For the video feed to get from the camera to the client device, we have to transport it from the camera to HA to the client device.
For the mjpeg component, you have to access a mjpeg feed from the camera. mjpeg is much larger than regular video codecs because it doesn’t compress anything across time. The analogy is that the camera doesn’t give you a nice small box, it gives you a huge box that is not very efficient space wise. Depending on the camera, this might add a lot of processing load to the camera itself if it cannot do this encoding in hardware. So the downsides of this method are that it might load the camera CPU, and it also takes a lot of bandwidth, both from the camera to HA and from HA to the client. The upside of this method, using the analogy, is that since the box is packed so loosely, it’s very easy to unpack, so as long as the transport is OK the client should be able to open it easily.
The ffmpeg component is basically like a repacking station centered at the HA server. Using the analogy, it will unpack the box and repackage the box, but how it repackages everything depends on the options used. It usually repackages everything into an mjpeg stream, so it ends up with a similar result to the mjpeg component, only the work is done on the HA server rather than at the camera. The downside of this is high load on the HA server and high bandwidth from the HA server to the client.
The stream (hls) component is basically like a rewrapping station. It doesn’t do any transcoding (unboxing or reboxing in the analogy), so there is not much CPU overhead (although there will be more with ll-hls) and the size is small all the way to the client. The downside of this is that the client needs to be powerful enough/have the right codecs to decode the stream, which isn’t generally a problem but can be when devices are old/cheap or there are too many streams to decode (an aside - I don’t think it makes sense to have a panel of live streams - with HLS you might get too many streams to decode on the client, and with the other methods there will be high bandwidth usage.
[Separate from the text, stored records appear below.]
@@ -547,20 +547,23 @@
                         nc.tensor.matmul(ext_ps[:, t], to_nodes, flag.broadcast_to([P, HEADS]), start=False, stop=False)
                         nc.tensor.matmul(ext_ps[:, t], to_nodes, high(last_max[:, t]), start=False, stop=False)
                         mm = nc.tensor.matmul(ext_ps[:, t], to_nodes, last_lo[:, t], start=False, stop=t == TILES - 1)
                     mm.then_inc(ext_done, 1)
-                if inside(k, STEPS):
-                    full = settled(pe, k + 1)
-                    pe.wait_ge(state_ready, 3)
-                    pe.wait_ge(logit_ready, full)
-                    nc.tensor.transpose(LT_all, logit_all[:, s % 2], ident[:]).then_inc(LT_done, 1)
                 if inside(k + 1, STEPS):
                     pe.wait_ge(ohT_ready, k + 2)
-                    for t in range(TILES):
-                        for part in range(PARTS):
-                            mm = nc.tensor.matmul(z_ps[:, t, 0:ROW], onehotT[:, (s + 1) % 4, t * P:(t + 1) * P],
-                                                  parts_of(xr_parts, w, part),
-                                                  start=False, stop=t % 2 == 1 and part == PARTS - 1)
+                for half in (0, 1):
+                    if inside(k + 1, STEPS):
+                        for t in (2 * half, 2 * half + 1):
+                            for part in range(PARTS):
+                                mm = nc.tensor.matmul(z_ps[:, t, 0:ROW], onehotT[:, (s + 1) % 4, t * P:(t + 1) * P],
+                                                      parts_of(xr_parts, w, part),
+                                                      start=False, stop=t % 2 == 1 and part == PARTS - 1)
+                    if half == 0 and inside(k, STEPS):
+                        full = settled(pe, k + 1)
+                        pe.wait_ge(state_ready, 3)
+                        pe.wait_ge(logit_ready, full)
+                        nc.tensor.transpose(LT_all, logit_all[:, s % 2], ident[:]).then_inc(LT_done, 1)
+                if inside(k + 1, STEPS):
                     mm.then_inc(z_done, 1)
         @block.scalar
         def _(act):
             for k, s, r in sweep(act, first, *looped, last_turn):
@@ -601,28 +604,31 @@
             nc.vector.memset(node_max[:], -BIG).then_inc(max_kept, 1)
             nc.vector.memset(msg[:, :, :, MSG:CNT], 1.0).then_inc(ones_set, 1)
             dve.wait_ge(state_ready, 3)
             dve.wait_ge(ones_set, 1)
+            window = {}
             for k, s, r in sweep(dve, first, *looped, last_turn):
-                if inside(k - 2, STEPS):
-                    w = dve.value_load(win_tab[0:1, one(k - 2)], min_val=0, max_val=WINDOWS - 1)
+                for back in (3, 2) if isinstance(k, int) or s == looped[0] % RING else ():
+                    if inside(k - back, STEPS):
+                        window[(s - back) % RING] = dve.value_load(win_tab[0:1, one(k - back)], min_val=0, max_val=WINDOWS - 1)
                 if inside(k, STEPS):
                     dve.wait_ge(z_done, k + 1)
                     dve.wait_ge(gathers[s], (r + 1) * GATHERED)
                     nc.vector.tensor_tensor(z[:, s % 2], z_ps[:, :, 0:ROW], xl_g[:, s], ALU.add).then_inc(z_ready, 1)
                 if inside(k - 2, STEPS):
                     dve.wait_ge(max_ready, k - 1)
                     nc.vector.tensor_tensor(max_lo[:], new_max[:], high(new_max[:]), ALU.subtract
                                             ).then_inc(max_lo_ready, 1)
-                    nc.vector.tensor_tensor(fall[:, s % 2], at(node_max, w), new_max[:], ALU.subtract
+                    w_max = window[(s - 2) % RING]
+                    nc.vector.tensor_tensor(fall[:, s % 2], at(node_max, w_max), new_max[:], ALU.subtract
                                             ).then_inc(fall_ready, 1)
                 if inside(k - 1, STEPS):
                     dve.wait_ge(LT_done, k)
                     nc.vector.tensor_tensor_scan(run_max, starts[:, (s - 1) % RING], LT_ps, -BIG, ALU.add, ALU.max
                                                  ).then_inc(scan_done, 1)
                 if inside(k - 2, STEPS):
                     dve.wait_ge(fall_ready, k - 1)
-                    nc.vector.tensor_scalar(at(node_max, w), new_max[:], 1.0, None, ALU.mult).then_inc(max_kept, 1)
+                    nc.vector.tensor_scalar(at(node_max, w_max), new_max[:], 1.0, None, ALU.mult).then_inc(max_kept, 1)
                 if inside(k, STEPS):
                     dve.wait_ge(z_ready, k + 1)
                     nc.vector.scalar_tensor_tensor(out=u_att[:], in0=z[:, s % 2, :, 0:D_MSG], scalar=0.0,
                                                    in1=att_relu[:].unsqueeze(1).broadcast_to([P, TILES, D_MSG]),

Using substreams may help. I don’t use a live view on my own setup.) The other downside of HLS is the latency, which has been discussed ad nauseam above.
WebRTC is similar to stream in that there’s no transcoding, but as discussed earlier the transport is different and the supported codecs are different for whatever reason. Besides the differences in codecs, the upside vs HLS is better latency, but the downside is less robustness to missing packets.
Sorry for the muddled analogy, it was just a shower thought and then it lost traction as I was typing. Anyway, hope this helps.
Okay, let’s give it a try. Rather than trying to open a PR with text I don’t know yet, I opened an issue here in order to get the data together so that I can compile the actual text to include in the PR. Anything I can get confirmed well enough to include will be brought into a PR I will write later.